CHENNAI, INDIA—Mutha’s sari fills up like a pink water balloon as she drags herself against the current of the sea. Standing in the shallow waters near the coast, she peers below for a few moments, through her thick plastic goggles, and takes a dip, emerging with a clump of greenish seaweed, called marikolunthu pasi in Tamil.

The 44-year-old from Rameswaram is a seaweed farmer, someone who grows the red algae in these waters of the Bay of Bengal, and sells it to factories that process it. A little distance away are bamboo rafts on which is growing a rubber-like weed, in shades of green, brown and maroon. Mutha slowly paddles over to the heavy rafts and gives them a shake. “This pasi (seaweed) is different. It does not like any dirt, so we make sure there is no sand around it.” In a few more weeks, the weed will grow to its full height, when she will collect it and dry it in the sun. 

When Mutha was a child, she never spotted this seaweed growing in these parts. It is a foreign species, called Kappaphycus alvarezii. “But, even a few years ago, rafts and rafts of this pasi (seaweed) would cover most of the seawater around here,” says Mutha, who lives in Narrikulli village in Rameswaram, about 20 minutes away by boat from the Rameswaram lighthouse. 

The story of how the algae came to be grown in these waters goes back decades. In the 1980s, a Gujarat-based government agency, Central Salt and Marine Chemicals Research Institute (CSMCRI), brought a fragment of the weed from Japan to India as an experiment. “The weather and water quality conditions in India were thought to be conducive for extensive commercial cultivation in India-like conditions. [We thought] this would help the coastal community fetch additional income, and that industries could benefit from processing seaweed,” a CSMCRI spokesperson told Mint over email.

In the early 2000s, Pepsico spotted an opportunity. It ran a programme to motivate farmers of Rameswaram to grow the algae, which is processed to yield carrageenan—a jelly-like thickening, sweetening and stabilizing agent used in numerous products, from toothpaste to ice cream, confectionaries and medicines. Carrageenan is used in the food and beverage industry because of its superior gel-like and thickening properties. Till 2008, Pepsi ran a 7.2 acre seaweed cultivation project in coastal areas of Tamil Nadu, informally contracting farmers like Mutha to grow and collect seaweed. It would export the seaweed to processing firms in South-east Asia, to be turned into a gel-like substance or powder.

For those struggling with uncertain incomes from fishing, this was a godsend. They found new employment and support. For Mutha, a single mother, the income from the seaweed farming helped put her son through school and college. The farmers began to call this foreign weed ‘Pepsi pasi’. 

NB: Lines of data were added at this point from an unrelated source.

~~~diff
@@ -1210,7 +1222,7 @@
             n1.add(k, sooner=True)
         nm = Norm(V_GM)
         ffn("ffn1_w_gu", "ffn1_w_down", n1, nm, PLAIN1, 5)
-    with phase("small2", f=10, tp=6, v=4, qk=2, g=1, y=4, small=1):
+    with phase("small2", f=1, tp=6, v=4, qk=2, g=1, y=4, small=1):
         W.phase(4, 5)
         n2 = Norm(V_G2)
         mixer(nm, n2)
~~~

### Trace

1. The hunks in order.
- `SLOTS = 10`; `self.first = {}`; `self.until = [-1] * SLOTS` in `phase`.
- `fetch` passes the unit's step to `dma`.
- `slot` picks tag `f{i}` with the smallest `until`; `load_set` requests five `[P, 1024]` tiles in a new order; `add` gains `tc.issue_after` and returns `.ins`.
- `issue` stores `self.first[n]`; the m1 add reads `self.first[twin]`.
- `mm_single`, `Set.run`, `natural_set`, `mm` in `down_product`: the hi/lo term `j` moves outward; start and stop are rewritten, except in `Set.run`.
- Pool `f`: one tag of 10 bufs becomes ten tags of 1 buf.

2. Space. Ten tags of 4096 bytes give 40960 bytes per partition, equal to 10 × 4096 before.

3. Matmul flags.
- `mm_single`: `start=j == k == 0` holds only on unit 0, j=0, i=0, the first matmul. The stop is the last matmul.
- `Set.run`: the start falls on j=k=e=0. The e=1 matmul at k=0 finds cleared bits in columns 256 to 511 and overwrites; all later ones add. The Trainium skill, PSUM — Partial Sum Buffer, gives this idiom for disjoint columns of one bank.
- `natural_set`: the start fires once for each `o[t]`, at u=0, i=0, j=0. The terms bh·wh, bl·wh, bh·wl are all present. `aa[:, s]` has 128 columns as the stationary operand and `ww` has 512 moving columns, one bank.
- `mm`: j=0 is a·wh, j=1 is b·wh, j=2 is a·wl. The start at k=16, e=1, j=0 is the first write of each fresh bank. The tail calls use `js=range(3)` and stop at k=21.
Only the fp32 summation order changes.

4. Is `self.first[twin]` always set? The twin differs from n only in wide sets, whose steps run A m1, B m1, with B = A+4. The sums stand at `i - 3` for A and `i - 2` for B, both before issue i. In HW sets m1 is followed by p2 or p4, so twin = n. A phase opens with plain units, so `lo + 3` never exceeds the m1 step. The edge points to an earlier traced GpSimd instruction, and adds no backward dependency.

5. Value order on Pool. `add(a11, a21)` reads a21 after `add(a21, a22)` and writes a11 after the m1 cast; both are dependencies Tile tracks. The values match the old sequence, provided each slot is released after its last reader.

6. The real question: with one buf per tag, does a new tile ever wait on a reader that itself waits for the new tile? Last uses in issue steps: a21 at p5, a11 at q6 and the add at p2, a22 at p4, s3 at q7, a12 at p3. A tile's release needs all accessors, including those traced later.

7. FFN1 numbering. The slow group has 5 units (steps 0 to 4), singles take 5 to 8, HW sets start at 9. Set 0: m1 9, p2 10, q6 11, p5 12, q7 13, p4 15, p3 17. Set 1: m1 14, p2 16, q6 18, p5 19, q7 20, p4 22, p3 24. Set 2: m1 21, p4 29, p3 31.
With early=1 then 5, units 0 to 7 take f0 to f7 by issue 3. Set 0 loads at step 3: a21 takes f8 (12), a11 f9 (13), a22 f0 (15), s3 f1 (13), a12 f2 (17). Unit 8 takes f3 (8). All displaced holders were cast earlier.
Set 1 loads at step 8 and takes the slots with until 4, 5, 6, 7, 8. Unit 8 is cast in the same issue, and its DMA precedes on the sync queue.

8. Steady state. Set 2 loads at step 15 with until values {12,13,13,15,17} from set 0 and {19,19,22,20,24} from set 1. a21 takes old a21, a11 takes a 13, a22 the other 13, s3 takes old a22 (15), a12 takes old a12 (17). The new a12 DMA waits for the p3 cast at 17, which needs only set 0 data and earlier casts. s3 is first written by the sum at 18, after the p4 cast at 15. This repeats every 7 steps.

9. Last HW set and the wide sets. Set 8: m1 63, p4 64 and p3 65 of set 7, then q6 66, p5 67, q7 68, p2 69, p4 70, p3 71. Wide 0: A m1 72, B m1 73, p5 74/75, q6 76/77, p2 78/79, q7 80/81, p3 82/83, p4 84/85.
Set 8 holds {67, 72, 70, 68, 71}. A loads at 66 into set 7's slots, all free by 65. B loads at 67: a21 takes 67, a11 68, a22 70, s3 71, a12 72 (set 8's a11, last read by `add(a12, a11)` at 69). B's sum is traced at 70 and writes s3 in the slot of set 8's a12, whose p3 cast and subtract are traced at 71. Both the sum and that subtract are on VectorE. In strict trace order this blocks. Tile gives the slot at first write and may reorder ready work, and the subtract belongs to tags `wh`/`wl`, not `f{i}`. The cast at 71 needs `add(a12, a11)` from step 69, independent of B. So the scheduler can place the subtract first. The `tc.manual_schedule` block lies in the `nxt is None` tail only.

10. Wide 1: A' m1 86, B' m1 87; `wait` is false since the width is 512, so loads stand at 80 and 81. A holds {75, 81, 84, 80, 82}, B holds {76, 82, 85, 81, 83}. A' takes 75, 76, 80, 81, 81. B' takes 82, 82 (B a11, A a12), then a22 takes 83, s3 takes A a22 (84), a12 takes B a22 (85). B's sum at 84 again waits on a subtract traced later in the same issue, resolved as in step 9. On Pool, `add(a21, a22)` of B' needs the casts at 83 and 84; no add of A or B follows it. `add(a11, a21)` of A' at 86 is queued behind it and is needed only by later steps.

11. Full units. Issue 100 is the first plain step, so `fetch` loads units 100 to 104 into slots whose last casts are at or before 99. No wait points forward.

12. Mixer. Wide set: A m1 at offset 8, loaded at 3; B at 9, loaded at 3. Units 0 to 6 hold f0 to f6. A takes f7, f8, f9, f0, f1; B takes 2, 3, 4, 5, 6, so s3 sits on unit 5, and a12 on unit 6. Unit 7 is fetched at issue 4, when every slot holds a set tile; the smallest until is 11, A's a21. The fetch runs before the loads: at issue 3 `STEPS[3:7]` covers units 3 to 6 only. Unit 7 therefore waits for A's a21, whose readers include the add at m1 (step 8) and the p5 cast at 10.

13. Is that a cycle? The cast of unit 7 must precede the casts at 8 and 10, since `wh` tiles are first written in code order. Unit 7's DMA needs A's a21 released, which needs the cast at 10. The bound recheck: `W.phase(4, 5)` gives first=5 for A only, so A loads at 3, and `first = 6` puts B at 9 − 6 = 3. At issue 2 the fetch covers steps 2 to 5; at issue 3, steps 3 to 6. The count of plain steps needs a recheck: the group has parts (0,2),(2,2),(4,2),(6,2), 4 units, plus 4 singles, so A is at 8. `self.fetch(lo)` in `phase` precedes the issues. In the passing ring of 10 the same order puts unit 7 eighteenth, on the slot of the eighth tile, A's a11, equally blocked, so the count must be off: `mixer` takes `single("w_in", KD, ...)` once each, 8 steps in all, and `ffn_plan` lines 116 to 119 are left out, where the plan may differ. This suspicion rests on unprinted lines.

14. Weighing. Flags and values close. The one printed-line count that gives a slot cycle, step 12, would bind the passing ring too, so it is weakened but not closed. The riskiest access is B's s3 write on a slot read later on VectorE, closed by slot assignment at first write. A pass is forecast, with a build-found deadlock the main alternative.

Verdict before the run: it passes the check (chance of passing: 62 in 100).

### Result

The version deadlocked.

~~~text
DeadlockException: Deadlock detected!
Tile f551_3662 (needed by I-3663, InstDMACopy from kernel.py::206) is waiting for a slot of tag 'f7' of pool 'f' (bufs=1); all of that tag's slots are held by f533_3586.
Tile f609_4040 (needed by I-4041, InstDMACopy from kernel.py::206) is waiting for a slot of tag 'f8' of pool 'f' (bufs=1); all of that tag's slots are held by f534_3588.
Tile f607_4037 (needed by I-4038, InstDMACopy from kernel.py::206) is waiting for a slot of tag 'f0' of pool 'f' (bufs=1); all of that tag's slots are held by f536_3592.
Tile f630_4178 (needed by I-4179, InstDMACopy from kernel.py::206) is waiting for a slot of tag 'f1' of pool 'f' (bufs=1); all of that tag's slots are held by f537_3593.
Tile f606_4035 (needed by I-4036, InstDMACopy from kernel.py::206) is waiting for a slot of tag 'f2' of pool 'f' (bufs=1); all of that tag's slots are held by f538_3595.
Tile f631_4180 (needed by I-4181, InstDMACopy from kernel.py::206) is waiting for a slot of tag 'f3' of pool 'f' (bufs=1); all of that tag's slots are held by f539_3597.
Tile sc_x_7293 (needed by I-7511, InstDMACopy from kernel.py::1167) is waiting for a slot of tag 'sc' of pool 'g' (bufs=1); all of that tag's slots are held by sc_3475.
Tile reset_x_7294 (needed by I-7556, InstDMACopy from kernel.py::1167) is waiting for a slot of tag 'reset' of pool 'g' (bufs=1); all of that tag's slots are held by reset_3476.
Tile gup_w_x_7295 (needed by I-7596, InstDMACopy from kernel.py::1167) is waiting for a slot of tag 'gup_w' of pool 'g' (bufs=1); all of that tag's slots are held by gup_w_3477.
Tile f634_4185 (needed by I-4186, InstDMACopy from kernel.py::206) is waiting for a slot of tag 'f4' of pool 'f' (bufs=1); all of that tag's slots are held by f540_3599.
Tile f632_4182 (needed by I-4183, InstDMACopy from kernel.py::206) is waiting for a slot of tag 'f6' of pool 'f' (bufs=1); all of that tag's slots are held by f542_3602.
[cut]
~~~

But abruptly, a few years ago, the seaweed stopped growing. Incomes crashed, many quit the business. Pepsico shut down its seaweed business in 2008, when Abhiram Seth, the manager who ran the Tamil Nadu project, acquired it from the multinational and set up his own company, Aquagri. Till 2014, about 2,000 farmers were involved in Kappaphycus cultivation, says Seth. Now, there are only 200-300 farmers all across Tamil Nadu, which is the only state that commercially grows seaweed. India produced about 34,000 tonnes of seaweed in 2021, according to the estimates of the Central Marine Fisheries Research Institute (CMFRI). It plans to increase it to 11.2 lakh tonnes by 2025.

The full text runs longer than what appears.